From: Shari Dishop - Network Engineering - Northrop Grumman Corp. - Baltimore <dishop_at_netops.md.essd.northgrum.com>
Date: 1997/04/18
Message-ID: <E8u53L.D1n%mother_at_mdnews.md.essd.northgrum.com>#1/1


In article <33559C9A.73AE_at_clearsol.com.au>, Glen <glenwigg_at_clearsol.com.au> writes:
>
>My client is exploring the alternatives for internal coms including
>workflow, mail and database access for data entry and retrieval. They
>are keen on Lotus Notes because of the first two but the information is
>a bit thin on the third.
>

I am currently supporting a project that is using Lotus Notes as a front end, an Oracle database as the backend, and Lotus Notes Pump as the transfer mechanism. I do NOT recommend this process for anything more that a trivial system.

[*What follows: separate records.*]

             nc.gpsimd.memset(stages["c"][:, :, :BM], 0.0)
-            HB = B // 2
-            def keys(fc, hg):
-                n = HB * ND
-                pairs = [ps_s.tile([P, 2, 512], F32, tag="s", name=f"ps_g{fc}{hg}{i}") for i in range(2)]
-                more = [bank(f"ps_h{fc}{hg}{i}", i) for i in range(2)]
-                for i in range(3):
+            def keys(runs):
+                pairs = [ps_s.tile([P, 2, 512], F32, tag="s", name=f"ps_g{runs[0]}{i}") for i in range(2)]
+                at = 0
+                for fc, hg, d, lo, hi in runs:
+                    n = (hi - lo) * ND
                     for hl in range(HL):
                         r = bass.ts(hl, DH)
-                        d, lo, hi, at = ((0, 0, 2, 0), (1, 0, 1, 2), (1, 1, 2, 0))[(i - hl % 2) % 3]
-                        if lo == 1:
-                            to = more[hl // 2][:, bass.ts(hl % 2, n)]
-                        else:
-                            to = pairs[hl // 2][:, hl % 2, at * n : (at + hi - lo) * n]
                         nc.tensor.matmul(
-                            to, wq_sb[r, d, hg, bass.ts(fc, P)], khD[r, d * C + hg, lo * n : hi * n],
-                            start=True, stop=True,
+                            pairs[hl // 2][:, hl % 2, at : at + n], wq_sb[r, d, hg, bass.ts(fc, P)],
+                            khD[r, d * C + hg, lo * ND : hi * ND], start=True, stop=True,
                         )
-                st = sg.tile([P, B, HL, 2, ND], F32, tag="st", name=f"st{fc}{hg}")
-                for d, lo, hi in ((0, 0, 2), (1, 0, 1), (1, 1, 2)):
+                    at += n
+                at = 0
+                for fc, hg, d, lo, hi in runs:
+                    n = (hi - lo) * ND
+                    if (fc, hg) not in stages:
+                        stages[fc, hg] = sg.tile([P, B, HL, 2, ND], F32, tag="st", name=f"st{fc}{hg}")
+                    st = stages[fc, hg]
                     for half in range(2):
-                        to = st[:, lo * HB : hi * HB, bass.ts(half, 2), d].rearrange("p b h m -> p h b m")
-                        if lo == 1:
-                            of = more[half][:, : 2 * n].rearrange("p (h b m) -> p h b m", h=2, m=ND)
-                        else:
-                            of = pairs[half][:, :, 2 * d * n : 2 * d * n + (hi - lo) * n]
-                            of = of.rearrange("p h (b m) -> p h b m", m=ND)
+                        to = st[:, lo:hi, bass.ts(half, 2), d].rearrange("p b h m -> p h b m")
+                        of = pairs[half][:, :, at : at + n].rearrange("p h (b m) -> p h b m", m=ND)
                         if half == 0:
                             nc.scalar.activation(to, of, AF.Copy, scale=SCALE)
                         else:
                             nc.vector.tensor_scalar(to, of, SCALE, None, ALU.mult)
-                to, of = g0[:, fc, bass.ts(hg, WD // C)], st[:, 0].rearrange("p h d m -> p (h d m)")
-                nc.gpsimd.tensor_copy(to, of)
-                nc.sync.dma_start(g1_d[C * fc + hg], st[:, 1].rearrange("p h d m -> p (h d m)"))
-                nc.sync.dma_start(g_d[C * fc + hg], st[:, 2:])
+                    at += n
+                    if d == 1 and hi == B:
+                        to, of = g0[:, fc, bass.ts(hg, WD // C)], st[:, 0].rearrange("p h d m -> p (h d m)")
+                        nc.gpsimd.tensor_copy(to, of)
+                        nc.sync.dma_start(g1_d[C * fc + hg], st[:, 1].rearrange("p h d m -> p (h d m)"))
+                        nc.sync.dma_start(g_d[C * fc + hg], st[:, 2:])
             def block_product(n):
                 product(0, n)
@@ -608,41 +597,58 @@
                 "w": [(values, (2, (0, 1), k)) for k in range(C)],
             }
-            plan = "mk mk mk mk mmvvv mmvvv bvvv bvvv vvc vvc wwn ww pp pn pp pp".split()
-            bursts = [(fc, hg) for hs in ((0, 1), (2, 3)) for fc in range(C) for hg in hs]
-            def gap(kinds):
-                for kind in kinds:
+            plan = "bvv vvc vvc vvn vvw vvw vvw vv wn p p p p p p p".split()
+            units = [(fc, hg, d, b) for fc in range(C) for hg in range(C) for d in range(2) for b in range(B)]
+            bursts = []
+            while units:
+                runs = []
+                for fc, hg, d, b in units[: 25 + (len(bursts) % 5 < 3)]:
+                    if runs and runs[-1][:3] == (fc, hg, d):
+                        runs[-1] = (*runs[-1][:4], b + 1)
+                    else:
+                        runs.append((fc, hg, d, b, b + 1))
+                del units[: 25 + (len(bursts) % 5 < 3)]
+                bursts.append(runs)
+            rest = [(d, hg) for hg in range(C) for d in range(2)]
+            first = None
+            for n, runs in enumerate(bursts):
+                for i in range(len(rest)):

>Does anyone have any experience with accessing Oracle data from Notes.
>Lotus are promoting their data pump as an alternative to ODBC but it
>appears to be suitable only for batch loading of data into the Notes

This is definitely true. Pump cannot be used for interactive transactions. We save all of our transactions in a Notes view or Oracle table and transfer them at a scheduled time once a day for each type of transactions.

>database. ODBC is said to be too slow. I am inclined to look at OO4O
>but can't justify the time for testing at this stage.
>
>Alternatively, using JDBC or a web cartridge through Notes as a web
>browser would be an option.
>
>Any performance comments please.
>
>Glen wigg
>glenwigg_at_clearsol.com.au

I am on the Oracle side but it seems as if the pump software needs a lot of hand holding to keep it operating properly. I have never been involved with an application using OBDC so I can't comment much on it.

We are using version 1 of Pump and it has some severe bugs/limitations that took us a lot of time to resolve. I believe some of these still exist in version 2 but am not sure. We thought that we were only doing simple things but we were constantly getting the response from Lotus support of "We never thought of someone wanting to do that."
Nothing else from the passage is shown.